I am seriously hoping for Icebergs …
This is the year, we all make serious strides in life. The Promises have materialized for many people, all at the same time. I helped to keep my friends “on the beam” while we traveled through “Ambiguity.” Tonight, I can say that we’ve all crossed a new threshold in sobriety, across the board.
Today I did something I have never done before. I booked a ticket to St. John’s New Foundland for Easter weekend. Traveling to St. John’s is not cheap, but since we crossed another threshold at home, I was able to make good on my relationship with Mama and Lu.
I had schemed in my head, what I really wanted to do for this trip. I was not going to tell anyone I was making the trip, and wait until the week “OF” to tell mom that I was coming and not to tell Mama.
Hubby said to me that might not be a good idea, so I slept on it over night, and this morning I called mom to tell her what I was planning to do, and she told me that I should call Mama and tell her.
I waited all day to make one phone call …
I leave on the 13th of April, and spend 4 days in St. John’s and I return on the 17th. This is the farthest East I have traveled in Canada. In my first year sober, we took a road trip to Halifax, driving the 18 hours each way. This time I am doing it right.
Almost three years ago, I made a decision to invest in Mama and Lu, before Lu even entered the world. It all began with a single phone call. My relationship with Mama and Lu is the most important relationship I have with any of my friends, because Lu is part of my life.
Lu’s biological father wanted Mama to abort Lu when she was pregnant and to this day wants nothing to do with Lu at all. He’s just a big horses ass. Who takes no responsibility for the fact that he fathered a child, and is out of sight and out of mind ever since Lu was born. Aside from Grand pa, I am the only OTHER MAN in her life today.
I helped raise Lu for the first two years of her life while they lived here, but like all good things, they come to an end, and mama returned to family in New Foundland.

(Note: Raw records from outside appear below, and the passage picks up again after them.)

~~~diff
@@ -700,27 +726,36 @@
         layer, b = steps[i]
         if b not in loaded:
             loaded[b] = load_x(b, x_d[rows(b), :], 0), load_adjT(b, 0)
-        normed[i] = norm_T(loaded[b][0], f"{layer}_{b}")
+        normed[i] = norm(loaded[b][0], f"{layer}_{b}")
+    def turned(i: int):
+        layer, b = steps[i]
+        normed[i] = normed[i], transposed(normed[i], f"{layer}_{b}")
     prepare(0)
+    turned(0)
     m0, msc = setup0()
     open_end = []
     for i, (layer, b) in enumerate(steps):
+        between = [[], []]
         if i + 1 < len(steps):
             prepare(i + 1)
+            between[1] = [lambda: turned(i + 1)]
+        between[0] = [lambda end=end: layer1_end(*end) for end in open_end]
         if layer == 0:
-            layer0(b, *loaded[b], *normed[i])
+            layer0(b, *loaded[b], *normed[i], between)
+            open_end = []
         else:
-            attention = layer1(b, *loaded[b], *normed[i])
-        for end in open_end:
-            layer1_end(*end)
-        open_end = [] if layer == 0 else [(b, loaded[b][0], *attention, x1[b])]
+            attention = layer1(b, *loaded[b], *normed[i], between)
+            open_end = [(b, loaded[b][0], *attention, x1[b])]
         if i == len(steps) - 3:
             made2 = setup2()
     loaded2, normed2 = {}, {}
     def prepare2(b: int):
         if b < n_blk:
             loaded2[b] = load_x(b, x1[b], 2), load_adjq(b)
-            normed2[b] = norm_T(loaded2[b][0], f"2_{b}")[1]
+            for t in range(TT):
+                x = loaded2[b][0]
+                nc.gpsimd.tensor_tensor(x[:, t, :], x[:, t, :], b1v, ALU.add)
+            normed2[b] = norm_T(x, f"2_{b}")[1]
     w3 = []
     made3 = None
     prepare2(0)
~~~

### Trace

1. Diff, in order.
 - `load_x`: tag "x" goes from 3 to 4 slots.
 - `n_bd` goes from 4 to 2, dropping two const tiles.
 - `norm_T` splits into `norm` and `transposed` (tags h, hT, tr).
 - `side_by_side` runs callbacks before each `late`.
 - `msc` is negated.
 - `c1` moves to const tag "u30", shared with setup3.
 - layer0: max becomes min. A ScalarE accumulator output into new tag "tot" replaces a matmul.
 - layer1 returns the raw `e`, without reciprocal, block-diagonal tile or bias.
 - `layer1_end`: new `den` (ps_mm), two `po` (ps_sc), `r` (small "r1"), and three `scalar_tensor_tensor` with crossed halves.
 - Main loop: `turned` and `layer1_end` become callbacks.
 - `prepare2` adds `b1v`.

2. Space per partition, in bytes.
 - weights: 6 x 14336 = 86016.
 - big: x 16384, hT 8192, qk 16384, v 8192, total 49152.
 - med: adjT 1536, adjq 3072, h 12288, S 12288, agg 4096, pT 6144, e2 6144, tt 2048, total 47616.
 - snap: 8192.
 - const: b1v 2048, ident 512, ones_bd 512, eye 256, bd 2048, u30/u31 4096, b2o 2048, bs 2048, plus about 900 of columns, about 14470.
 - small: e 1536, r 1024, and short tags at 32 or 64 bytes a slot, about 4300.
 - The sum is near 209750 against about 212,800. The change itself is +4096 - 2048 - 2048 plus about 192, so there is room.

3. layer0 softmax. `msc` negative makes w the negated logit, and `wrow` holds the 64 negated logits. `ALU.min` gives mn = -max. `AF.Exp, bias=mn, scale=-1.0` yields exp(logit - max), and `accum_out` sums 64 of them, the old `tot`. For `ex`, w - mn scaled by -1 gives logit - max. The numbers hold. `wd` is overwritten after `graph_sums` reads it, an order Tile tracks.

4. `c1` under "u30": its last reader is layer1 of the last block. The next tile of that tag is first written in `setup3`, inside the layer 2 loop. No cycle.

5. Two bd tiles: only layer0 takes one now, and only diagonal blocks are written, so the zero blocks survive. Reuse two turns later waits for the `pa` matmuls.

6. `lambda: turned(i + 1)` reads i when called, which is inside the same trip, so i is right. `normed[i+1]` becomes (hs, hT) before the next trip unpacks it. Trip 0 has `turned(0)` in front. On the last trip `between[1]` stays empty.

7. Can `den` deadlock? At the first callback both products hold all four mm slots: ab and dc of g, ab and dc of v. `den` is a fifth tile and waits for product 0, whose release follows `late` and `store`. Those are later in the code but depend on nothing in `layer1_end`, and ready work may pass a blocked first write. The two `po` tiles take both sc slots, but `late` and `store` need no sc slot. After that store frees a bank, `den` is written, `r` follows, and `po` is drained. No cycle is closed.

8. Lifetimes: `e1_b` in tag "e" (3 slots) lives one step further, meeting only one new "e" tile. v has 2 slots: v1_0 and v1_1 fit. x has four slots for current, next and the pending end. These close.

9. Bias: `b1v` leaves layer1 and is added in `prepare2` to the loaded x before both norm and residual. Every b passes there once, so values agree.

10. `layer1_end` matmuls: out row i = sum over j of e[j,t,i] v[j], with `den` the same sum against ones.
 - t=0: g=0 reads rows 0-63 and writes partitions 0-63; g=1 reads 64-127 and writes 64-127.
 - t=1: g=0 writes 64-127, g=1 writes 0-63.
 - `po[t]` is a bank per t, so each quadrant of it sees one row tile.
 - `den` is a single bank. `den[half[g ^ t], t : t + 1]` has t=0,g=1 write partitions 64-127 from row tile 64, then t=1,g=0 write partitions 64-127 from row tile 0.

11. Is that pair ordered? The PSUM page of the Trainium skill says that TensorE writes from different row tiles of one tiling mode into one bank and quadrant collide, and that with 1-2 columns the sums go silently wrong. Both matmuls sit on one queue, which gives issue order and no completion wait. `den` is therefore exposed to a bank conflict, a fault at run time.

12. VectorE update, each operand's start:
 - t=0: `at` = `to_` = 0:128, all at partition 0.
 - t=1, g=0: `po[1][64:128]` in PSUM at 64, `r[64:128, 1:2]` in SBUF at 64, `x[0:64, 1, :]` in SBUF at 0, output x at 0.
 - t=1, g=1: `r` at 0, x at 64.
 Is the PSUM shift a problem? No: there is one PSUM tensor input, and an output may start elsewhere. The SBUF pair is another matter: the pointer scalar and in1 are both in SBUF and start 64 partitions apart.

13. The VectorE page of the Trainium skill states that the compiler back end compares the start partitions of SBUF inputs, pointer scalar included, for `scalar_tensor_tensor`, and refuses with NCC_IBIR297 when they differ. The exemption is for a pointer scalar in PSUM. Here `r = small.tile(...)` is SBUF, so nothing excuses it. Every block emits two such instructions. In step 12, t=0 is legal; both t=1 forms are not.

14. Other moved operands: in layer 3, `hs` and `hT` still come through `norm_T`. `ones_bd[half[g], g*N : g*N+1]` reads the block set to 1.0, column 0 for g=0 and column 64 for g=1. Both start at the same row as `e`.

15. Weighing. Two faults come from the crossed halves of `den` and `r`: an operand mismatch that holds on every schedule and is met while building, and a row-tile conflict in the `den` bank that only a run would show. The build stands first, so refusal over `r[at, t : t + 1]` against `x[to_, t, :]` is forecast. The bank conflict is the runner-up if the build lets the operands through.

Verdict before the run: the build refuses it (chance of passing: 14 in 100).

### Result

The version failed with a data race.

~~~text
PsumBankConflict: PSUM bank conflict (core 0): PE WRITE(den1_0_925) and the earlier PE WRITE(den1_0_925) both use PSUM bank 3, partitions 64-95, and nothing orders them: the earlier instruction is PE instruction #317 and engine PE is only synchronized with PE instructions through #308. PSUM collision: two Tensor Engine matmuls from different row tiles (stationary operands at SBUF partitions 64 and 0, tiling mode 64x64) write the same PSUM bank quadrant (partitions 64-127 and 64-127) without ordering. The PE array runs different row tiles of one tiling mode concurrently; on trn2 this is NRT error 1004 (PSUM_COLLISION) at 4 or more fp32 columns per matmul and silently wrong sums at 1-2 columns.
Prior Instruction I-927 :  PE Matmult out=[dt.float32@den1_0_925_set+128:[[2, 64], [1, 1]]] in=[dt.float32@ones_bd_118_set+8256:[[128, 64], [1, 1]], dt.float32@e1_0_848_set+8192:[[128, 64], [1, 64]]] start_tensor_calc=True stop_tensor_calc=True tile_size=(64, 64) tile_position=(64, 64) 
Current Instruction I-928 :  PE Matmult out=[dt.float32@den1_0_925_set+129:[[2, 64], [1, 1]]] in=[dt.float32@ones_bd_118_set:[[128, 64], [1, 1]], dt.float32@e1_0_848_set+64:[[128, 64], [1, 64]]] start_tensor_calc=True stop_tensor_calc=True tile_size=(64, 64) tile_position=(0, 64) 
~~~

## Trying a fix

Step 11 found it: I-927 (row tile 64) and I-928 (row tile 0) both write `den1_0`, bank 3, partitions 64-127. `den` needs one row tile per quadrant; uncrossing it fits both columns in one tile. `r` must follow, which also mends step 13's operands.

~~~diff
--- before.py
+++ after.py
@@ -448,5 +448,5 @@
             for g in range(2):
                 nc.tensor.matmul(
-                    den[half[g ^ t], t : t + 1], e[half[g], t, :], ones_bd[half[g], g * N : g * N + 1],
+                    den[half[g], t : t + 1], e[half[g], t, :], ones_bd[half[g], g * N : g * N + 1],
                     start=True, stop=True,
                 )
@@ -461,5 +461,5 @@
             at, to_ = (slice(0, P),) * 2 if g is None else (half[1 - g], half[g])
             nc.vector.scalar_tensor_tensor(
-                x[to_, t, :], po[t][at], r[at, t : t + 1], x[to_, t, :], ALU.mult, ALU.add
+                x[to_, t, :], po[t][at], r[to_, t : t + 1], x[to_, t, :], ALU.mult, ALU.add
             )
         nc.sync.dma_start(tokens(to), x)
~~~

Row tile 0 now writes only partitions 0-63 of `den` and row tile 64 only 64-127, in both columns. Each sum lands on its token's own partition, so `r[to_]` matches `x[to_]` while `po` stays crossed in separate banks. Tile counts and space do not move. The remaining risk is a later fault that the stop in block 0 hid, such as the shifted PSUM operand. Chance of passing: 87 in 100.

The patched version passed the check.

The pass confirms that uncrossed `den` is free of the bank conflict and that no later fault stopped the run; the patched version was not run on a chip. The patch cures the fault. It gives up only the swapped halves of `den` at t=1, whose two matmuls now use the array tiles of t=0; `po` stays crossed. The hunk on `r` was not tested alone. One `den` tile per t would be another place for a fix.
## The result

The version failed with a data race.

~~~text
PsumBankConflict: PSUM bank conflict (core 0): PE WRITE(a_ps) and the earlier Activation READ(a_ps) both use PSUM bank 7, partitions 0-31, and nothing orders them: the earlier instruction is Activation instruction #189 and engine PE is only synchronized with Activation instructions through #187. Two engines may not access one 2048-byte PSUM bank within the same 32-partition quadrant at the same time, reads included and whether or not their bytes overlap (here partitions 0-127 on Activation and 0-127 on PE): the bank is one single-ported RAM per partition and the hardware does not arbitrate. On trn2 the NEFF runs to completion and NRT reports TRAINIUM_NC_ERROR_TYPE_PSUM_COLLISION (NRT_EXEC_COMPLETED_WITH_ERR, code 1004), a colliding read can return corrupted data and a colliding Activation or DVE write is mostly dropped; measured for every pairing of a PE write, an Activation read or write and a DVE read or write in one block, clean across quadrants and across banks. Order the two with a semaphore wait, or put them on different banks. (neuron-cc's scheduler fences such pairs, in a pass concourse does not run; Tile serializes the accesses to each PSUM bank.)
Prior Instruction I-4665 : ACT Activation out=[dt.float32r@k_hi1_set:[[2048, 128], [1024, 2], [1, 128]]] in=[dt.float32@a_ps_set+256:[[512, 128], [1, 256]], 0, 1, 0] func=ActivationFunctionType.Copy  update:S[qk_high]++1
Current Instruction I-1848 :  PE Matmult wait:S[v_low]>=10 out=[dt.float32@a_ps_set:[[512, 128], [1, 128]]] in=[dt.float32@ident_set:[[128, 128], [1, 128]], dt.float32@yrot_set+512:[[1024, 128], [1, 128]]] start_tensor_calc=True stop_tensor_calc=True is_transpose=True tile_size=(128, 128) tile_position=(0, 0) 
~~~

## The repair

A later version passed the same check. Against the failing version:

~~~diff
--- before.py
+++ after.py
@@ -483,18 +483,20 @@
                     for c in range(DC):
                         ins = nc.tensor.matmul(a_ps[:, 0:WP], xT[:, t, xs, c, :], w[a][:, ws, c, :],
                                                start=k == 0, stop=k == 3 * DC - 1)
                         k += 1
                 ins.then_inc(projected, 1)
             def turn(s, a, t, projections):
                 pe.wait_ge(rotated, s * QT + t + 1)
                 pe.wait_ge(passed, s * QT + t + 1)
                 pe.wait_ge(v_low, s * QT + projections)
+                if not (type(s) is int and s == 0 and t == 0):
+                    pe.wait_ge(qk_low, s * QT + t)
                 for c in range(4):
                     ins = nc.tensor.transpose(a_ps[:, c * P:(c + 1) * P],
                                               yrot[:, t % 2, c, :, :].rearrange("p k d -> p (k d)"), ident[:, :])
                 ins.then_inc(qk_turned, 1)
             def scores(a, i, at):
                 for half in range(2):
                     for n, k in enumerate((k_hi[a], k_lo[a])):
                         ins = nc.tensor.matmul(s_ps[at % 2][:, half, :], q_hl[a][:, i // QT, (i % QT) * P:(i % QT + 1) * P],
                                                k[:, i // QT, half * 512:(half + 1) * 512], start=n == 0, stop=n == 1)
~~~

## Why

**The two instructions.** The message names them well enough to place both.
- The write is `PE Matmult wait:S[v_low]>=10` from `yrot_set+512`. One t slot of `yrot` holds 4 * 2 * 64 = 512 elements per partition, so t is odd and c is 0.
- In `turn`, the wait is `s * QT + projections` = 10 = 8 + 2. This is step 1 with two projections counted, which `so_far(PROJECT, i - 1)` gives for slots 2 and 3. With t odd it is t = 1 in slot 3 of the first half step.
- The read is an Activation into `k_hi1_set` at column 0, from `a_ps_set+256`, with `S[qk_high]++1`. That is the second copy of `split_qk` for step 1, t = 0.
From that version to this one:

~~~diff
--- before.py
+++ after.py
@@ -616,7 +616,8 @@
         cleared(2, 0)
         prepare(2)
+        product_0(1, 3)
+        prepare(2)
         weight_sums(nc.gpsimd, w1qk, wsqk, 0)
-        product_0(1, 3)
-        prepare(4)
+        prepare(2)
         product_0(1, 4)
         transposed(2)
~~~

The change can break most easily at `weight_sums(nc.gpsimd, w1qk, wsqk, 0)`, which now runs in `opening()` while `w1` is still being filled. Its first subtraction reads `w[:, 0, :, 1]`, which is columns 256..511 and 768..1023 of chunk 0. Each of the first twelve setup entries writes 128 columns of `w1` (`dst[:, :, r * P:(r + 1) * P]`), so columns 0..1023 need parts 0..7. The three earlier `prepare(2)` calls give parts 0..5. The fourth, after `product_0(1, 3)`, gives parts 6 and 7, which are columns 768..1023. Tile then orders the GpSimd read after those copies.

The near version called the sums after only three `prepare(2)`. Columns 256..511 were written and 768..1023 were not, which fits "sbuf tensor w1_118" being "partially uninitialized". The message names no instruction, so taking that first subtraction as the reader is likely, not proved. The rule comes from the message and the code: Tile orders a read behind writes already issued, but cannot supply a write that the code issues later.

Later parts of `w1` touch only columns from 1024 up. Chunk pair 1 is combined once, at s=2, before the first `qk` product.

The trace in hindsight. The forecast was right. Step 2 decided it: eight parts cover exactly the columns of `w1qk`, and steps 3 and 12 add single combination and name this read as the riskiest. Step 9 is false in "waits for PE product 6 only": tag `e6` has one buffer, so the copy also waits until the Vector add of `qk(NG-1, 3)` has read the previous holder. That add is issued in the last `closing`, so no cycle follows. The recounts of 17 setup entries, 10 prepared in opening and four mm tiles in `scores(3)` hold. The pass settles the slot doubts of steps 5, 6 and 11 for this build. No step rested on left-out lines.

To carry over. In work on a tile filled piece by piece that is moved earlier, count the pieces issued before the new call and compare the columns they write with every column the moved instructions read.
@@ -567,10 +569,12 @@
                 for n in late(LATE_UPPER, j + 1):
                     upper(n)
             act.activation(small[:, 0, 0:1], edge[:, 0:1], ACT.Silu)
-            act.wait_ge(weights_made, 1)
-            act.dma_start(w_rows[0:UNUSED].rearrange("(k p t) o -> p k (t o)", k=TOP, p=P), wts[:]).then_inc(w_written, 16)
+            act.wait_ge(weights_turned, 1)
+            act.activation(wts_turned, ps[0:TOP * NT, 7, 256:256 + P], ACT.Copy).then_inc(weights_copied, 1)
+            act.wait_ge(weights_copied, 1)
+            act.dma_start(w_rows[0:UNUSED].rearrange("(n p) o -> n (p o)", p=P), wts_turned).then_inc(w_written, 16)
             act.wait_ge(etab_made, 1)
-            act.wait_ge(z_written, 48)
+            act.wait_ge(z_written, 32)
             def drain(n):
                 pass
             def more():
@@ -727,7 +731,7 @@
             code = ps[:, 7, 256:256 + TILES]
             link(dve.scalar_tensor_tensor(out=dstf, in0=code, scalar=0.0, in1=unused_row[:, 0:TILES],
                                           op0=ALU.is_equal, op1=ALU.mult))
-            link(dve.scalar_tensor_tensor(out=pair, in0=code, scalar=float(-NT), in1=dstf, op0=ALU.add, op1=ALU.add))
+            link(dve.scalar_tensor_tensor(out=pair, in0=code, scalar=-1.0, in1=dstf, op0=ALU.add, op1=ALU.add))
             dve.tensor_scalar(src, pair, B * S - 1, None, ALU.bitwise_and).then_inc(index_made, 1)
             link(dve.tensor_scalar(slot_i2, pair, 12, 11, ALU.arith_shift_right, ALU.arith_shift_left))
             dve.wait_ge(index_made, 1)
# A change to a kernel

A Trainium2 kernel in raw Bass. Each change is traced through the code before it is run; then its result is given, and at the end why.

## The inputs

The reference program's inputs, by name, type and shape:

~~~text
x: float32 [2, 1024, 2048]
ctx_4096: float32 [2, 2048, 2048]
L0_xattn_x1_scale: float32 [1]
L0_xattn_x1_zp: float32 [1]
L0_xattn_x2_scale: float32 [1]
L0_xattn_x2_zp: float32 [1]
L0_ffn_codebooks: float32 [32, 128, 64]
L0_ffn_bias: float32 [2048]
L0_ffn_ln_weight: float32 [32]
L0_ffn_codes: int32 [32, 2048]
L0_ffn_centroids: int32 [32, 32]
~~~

I may not be her biological father, but I am part of her daily life. I participate in the parenting process from far away, on a daily basis. And not long ago, I was on the phone with Lu and she tossed another new word at me … She calls me Daddy …
I remember the night she said my name for the first time. Now I have a new day to remember, the day she started calling me Daddy.
I sent Christmas to St. John’s in December. I am bringing Easter with me in April.
Sobriety gives us so many good things once we put down the drink (and the drugs).
Many people think, when they finally stop that life is going to end if they cannot drink and party like they used to and that sobriety is going to be absolutely BORING !!!
I can tell you, categorically, that that is NOT the case at all.
Our speaker tonight tells the story about socializing with old friends (today) in sobriety. She might be sober and does not drink, her friends though, can’t drink like they used to because they are much older, and CANNOT BOUNCE BACK LIKE THEY USED TO …
Life gets real, when we start to age …
I don’t think I would have made it to this point, had I kept drinking.
I am very happy for my guys and their gals.
One couple has crossed the Financial Insecurity Promise. The other couple, we are planning a wedding and costing a honeymoon for next Spring. And we are all working together, soberly.
And it is freaking AMAZING !
If your sobriety isn’t exciting, and life changing, what do you need to do to Step up your game ?
It is all about how you play your game.